ABSTRACT
The COVID-19 pandemic has disproportionately affected African Americans (AA), causing high rates of severe
disease and deaths. Sickle cell disease (SCD), a life-threatening disorder primarily affecting AA (1 in 365 AA), has
magnified the impact of COVID-19 on AA community. Prior research is on COVID-19 in SCD people is limited by
small sample size, heterogeneity in study designs, and data quality issues questioning their generalizability.

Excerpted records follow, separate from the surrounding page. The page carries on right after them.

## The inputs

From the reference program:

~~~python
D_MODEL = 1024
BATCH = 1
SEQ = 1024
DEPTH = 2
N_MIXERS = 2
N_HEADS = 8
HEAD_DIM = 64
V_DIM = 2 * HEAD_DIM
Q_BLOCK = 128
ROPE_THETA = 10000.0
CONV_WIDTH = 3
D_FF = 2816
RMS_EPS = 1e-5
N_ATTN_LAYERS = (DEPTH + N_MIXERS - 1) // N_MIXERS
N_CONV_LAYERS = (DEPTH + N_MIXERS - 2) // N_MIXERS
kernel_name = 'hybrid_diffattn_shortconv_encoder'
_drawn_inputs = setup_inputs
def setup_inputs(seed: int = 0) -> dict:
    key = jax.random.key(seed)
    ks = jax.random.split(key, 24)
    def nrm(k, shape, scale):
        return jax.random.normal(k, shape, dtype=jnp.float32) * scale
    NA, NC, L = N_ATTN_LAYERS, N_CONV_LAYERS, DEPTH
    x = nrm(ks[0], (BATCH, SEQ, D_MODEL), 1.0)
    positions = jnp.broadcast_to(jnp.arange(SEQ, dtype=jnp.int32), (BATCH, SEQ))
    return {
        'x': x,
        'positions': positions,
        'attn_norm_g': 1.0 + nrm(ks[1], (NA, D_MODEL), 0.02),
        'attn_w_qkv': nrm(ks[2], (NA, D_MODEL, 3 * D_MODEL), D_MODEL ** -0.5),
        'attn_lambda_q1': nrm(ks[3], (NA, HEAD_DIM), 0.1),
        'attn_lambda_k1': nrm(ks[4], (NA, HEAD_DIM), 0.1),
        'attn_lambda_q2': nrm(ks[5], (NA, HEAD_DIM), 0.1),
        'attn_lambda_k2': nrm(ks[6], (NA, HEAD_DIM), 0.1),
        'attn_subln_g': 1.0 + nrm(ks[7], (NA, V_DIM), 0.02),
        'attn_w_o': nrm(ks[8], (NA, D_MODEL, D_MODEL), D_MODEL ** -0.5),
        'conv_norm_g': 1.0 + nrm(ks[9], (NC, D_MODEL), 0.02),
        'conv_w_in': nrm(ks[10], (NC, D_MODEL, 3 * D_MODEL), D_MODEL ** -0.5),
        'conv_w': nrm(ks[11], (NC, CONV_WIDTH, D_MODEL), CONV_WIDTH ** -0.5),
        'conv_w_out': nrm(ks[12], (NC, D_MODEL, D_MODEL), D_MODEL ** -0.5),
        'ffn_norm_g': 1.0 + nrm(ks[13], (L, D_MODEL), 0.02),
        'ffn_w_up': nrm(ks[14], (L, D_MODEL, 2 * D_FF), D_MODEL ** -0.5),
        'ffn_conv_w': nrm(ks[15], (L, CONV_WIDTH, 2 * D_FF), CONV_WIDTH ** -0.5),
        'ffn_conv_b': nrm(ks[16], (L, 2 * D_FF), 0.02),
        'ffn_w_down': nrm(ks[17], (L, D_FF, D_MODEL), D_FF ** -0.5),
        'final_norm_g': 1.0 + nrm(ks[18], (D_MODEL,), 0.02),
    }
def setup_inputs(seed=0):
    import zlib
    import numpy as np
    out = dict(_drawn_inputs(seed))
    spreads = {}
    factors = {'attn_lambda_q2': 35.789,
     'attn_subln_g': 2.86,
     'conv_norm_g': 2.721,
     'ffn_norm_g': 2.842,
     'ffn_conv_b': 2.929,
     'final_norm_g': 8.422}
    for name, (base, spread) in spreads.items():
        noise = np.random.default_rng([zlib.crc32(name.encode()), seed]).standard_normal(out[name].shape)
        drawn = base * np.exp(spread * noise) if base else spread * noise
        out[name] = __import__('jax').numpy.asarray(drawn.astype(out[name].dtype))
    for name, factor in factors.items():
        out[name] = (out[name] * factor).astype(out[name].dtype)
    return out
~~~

Majority of these studies were temporally done during the early phase of pandemic and were focused on
evaluating the associations of clinical risk factors with adverse outcomes. These studies did not evaluate the impact
of social risk factors (social vulnerability indicators, rural location, social determinants of health) and the secular
trends in pandemic (viral variants, vaccines, antiviral therapies). Therefore, the true extent to which SCD is a
biological risk-factor for COVID-19 severity and how it interacts with other known biological and social risk factors
for COVID-19 remains unclear. Furthermore, the prevalence and morbidity caused by the long-COVID, the post-
acute sequalae of SARS-CoV-2 (PASC), is unknown in SCD population. Proposed study will address these
knowledge gaps using a data-driven strategy. The main objective is to characterize the epidemiology and
outcomes of COVID-19 in SCD patients using NIH initiated National COVID Cohort Collaborative (N3C), a
harmonized EHR repository. This registry is representative of US population with ~40 million patients [SCD
patients, 15,169; COVID positive SCD patients, 4,143]. Aim 1 will determine the biological and social risk factors
for adverse outcomes of COVID-19 in people with SCD. Sub-aim 1a will quantify the relative risk of COVID-19
adverse outcomes (severe COVID-19 and mortality) between propensity score (PS) matched cohorts of SCD and
non-SCD patients and clarify if SCD is a biologic risk factor. To identify the key biological or social risk factors for
adverse outcomes multivariate analyses will be performed. In Sub-aim 1b, will identify biological and social risk
factors of adverse outcome in SCD patients. These analyses will be limited to SCD cohort with COVID-19. Advanced
statistical methods have been employed to overcome the weaknesses inherent to usage of registry data (e.g.,
coding errors, missing data etc.). The exploratory aim, Aim 2, will characterize the subphenotypes of long COVID
in the AA with SCD and determine if differences exist compared to the general population. This aim will use
existing machine learning methods available with N3C to identify the clusters of long-COVID using Human
Phenotype Ontology-encoded EHR data. These analyses will identify clinical characteristics of the sub-phenotype
clusters or groups of long-COVID in AA with SCD and compare it with general population. Upon completion, our
study will provide real-world data to guide both clinical practice and public policymaking for preventing and
managing severe COVID-19 in SCD people. Future studies will focus on identifying the predictors of developing
long COVID and understand how it affects SCD comorbidity. Collectively, these discoveries will improve health
equity and management of acute COVID-19, now and endemic disease, and long COVID in SCD population.